By John Riddell: On 11 January 1923, France and Belgium sent their armies to occupy the Ruhr region, the industrial heartland of Germany. The invaders’ stated goal was to extract the reparations payments imposed on Germany in the 1919 Versailles treaty that ended World War I.
The French-Belgian occupation pushed Germany into a political and economic crisis that deepened as the year progressed, propelling the German working class toward revolutionary action.
In October 1923, the Communist Party of Germany (KPD) launched an insurrectionary bid for power – an attempt to repeat the Bolshevik victory of October 1917 that became known to historians as the “German October.” The failure of this attempt led to widespread dismay in the KPD, an outcome that helped tip the Comintern as a whole into a process of retreat and decline.
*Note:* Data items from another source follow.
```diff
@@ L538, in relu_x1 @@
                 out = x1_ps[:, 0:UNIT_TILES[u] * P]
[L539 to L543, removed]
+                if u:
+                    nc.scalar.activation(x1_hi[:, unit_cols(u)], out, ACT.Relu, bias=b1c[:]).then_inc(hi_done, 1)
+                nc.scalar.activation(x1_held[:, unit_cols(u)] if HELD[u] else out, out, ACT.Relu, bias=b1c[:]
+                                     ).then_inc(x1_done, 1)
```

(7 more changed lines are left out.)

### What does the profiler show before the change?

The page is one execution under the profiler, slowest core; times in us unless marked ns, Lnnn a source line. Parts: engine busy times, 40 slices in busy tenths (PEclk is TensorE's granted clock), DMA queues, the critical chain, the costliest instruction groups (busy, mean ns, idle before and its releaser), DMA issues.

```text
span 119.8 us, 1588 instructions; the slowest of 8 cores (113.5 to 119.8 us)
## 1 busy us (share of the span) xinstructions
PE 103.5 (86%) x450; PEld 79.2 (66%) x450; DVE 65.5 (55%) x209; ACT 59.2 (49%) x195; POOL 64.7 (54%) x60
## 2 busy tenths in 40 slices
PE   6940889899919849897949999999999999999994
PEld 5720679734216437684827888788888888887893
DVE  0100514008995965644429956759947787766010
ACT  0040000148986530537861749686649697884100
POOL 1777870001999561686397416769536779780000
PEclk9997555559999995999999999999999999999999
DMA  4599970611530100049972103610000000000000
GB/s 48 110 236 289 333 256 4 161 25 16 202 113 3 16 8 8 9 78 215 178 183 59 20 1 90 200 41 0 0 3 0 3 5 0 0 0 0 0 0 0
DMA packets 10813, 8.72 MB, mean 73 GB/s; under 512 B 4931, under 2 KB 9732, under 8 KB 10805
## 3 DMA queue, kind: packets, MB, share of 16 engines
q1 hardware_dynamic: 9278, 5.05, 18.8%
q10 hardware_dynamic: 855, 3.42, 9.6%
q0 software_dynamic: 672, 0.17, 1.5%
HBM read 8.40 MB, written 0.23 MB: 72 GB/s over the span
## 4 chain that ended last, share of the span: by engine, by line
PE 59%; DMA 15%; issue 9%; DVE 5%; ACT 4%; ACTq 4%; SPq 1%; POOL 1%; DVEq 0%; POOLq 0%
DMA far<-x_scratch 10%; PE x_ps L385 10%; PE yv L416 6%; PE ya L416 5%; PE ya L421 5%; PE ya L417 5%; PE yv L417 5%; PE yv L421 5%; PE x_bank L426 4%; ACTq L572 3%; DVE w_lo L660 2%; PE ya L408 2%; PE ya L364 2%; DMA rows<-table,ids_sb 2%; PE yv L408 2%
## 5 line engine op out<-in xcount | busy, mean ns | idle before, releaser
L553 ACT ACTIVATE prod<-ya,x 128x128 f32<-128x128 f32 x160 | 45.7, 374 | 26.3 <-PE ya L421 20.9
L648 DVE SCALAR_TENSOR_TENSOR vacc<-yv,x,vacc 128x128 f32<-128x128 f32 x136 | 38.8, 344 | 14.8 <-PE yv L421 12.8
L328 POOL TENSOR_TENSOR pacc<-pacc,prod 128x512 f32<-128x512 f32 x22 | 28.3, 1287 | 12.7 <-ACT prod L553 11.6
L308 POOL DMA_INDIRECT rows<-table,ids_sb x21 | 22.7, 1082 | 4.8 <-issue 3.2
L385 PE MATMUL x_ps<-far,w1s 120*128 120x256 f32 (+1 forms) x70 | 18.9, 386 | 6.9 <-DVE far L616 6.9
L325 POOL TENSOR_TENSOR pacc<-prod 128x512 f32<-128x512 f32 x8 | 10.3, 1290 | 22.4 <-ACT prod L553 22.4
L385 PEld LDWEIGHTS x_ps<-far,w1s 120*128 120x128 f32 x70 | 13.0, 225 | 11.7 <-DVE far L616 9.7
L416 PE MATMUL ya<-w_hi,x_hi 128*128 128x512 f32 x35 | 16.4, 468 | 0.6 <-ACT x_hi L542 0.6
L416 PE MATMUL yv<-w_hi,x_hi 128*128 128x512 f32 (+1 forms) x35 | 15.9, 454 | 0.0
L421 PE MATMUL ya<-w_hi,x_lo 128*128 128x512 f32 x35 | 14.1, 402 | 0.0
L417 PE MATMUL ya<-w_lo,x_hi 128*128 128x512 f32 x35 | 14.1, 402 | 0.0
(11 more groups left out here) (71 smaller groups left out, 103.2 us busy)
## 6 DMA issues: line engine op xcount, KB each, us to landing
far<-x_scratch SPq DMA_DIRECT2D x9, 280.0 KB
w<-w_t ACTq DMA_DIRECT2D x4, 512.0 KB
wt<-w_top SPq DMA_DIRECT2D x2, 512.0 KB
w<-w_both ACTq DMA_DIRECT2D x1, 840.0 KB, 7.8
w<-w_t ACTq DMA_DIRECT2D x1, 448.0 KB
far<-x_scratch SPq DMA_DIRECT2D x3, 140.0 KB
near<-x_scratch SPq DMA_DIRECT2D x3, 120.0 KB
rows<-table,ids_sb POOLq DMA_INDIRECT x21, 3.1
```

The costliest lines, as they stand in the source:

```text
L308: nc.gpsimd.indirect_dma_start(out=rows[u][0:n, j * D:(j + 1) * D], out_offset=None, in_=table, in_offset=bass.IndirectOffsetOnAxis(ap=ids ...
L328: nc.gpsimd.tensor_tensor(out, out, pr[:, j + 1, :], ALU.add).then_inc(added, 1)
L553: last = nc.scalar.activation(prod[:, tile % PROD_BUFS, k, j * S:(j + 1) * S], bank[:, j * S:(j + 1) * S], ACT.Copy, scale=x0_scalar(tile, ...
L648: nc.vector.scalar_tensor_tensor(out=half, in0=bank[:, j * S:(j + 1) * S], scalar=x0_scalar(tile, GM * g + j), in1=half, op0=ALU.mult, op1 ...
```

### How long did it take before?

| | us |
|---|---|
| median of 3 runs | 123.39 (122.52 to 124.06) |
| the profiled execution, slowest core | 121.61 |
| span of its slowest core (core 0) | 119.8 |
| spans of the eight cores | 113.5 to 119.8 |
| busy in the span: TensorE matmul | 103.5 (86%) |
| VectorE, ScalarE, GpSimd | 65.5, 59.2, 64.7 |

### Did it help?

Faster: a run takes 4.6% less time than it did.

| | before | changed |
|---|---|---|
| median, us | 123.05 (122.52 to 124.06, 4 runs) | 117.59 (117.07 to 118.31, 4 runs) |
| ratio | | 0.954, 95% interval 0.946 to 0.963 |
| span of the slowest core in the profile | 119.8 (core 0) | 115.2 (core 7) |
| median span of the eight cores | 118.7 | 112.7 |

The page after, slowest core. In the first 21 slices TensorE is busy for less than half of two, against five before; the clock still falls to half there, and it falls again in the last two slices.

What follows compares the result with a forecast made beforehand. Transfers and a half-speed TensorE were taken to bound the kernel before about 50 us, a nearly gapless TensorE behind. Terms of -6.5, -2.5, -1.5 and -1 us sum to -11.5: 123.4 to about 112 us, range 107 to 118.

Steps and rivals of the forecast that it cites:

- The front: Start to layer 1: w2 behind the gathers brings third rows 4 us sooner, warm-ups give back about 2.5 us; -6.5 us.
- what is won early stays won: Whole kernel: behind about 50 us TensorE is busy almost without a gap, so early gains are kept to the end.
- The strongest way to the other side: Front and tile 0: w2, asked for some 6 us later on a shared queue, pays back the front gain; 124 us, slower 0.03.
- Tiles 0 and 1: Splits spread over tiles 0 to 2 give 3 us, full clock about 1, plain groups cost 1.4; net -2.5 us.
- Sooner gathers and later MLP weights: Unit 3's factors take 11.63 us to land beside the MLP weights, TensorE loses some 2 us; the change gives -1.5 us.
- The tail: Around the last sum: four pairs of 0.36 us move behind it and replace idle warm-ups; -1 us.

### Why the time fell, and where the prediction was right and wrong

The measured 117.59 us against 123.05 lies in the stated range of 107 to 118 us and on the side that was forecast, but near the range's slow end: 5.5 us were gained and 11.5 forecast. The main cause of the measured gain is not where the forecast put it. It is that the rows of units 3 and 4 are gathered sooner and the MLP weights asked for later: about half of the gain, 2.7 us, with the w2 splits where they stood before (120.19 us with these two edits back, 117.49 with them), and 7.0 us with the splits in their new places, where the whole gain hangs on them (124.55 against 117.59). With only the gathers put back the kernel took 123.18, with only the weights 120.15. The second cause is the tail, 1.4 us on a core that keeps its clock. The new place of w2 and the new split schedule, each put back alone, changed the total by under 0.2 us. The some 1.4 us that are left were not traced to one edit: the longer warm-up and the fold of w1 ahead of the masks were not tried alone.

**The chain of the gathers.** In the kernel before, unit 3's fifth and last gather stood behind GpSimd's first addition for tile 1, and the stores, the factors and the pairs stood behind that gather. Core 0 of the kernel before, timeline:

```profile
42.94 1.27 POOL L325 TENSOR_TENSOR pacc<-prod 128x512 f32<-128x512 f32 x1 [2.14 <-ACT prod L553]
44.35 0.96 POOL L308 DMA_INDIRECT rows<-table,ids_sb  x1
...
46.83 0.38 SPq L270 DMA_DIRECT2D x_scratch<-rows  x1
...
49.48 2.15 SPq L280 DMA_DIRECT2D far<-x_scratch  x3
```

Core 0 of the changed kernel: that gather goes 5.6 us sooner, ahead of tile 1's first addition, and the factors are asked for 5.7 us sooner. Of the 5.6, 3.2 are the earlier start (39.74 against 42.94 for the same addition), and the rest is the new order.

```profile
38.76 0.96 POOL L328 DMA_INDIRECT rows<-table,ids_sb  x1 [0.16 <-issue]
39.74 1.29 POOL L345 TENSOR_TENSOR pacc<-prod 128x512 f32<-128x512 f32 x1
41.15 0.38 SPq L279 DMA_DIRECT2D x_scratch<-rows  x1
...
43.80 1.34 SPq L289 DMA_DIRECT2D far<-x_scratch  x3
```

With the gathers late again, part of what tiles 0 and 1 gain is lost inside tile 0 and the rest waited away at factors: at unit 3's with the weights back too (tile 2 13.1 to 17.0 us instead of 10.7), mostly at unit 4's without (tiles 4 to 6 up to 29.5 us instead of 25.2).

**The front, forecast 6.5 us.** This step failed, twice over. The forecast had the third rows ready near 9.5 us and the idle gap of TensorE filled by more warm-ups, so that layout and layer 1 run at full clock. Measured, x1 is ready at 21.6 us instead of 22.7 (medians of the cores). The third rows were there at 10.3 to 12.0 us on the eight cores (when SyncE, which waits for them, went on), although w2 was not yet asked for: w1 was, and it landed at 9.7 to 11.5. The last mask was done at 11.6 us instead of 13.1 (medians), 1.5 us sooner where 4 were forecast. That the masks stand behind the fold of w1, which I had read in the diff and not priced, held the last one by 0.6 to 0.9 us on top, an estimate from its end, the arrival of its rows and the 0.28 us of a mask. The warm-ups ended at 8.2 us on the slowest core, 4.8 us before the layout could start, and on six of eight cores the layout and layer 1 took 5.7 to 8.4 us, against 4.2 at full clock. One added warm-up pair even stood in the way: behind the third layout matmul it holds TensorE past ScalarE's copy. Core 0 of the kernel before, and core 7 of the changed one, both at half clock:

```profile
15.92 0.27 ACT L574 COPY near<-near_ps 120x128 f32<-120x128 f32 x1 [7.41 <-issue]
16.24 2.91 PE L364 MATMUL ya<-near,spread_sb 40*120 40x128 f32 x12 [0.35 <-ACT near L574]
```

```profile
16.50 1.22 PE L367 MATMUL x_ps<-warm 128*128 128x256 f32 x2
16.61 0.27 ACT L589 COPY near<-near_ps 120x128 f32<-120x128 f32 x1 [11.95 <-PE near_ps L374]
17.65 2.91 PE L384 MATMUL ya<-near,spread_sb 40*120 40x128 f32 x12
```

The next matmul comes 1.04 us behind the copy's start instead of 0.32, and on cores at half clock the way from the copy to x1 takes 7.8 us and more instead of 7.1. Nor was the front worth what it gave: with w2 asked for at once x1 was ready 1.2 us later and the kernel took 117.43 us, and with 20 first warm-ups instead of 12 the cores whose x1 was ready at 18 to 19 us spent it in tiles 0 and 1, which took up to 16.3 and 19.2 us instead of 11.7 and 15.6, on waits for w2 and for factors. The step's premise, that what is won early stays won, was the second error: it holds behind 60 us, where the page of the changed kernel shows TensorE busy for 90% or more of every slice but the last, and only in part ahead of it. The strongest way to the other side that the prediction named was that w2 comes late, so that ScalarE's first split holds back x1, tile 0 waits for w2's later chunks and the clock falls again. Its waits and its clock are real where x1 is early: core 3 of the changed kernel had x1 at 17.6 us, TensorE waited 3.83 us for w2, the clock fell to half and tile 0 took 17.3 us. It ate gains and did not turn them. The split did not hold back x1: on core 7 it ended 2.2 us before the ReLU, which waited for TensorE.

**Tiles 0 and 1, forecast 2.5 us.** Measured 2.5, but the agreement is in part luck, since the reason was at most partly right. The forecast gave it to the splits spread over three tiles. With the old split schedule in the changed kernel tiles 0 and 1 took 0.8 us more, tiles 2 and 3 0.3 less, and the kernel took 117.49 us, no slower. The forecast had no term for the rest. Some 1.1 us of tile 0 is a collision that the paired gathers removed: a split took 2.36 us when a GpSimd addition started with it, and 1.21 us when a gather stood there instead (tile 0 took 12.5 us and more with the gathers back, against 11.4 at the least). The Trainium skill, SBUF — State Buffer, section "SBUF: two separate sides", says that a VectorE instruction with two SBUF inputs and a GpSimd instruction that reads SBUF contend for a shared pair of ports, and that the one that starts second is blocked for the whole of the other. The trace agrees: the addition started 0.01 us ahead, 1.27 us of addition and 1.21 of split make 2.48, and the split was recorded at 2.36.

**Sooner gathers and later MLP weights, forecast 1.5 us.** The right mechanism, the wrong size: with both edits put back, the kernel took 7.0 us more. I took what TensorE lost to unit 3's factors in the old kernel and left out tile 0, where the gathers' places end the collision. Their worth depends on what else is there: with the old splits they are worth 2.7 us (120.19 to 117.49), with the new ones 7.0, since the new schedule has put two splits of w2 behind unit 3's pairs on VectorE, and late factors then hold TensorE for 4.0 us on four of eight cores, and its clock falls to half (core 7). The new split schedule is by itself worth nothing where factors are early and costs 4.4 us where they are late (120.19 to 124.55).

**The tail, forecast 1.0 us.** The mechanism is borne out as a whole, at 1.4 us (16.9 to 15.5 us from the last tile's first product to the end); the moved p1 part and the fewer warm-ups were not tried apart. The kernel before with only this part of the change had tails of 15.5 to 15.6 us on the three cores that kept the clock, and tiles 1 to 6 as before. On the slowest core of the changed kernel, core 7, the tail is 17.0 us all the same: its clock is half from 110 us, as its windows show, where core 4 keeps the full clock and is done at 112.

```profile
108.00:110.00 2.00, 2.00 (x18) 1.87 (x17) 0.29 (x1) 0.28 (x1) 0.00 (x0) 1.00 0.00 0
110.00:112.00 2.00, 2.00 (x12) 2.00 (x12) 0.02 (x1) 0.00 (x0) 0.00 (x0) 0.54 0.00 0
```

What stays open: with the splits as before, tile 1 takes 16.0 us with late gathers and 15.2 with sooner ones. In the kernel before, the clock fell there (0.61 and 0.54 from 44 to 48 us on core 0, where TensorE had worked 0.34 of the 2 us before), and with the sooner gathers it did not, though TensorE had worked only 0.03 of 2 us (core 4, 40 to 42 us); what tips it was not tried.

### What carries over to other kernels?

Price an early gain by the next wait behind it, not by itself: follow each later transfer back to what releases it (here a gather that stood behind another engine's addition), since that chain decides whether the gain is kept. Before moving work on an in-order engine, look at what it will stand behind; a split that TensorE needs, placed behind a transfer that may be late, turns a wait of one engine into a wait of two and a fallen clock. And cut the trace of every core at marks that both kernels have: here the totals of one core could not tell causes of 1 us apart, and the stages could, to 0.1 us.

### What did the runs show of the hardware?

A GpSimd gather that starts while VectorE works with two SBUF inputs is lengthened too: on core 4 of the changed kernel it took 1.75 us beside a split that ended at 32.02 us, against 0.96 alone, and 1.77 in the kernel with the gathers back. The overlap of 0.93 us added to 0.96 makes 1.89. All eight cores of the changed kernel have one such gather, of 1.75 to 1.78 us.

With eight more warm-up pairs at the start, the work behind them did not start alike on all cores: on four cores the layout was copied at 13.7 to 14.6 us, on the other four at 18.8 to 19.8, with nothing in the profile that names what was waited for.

Foreign Occupation of the Ruhr
The German government denounced the January 1923 French-Belgian occupation as foreign aggression. It called on the German population to oppose the invaders through passive resistance and non-cooperation. Incidents multiplied in the Ruhr region and nearby, including many protests and strikes against the occupation. The French and Belgian forces responded with arrests and shootings, which ultimately killed about 130 residents. The invaders’ brutality provoked mass indignation, to which the German nationalist far right sought to give expression by gathering weapons and preparing for armed resistance. German fascism began to emerge as a violent and threatening movement with significant mass support.
The workers’ movement divided in its response in a manner reminiscent of its reaction to the outbreak of the World War in 1914. The Social Democratic Party (SPD) supported the government’s passive resistance policy. The Communist Party (KPD), by contrast, refused to be dragged into what it regarded as another capitulation to the German bourgeoisie, similar to the SPD’s support for war credits in August 1914. Applying the united-front decisions of the Comintern’s Fourth Congress (see Chapter 16), the KPD rejected any support to bourgeois forces and called for working-class unity in struggle for a workers’ government.
A leftist faction within the KPD, headed by Ruth Fischer and Arkadi Maslow, resisted application of the Fourth Congress policies. In response, Karl Radek, responsible in the Comintern’s Moscow centre for relations with the German party, urged it to stand by the Fourth Congress decisions:
You should oppose with all your strength the liquidation of transitional demands and of united-front policy. I’m confident that all of us here agree on this point.
An opportunity to apply this policy arose in the state of Saxony, a major centre of industry and worker radicalism in south-east Germany. Since early 1923, the left-leaning Saxony wing of the Social Democratic Party (SPD) had governed the state thanks to the support of Communist deputies in the state assembly. The KPD’s stance in Saxony was opposed, however, by the Fischer-Maslow forces. Their faction, strongly anchored in industrial heartlands of Berlin and the North Sea shore, was alienated from the KPD leadership and its united-front politics, to the point where the party was close to a split.
This danger was headed off by a conference in Moscow in early May, attended by representatives of both KPD factions and Zinoviev, Radek, Bukharin, and Trotsky for the Communist Party of Russia. The Moscow encounter achieved unanimity around a compromise agreement that won acceptance from both wings of the KPD. The Moscow Comintern leadership and both wings of the German party agreed that the country was headed toward revolution. However, as historian Pierre Broué notes, “No one posed the conquest of power in Germany as an immediate task.”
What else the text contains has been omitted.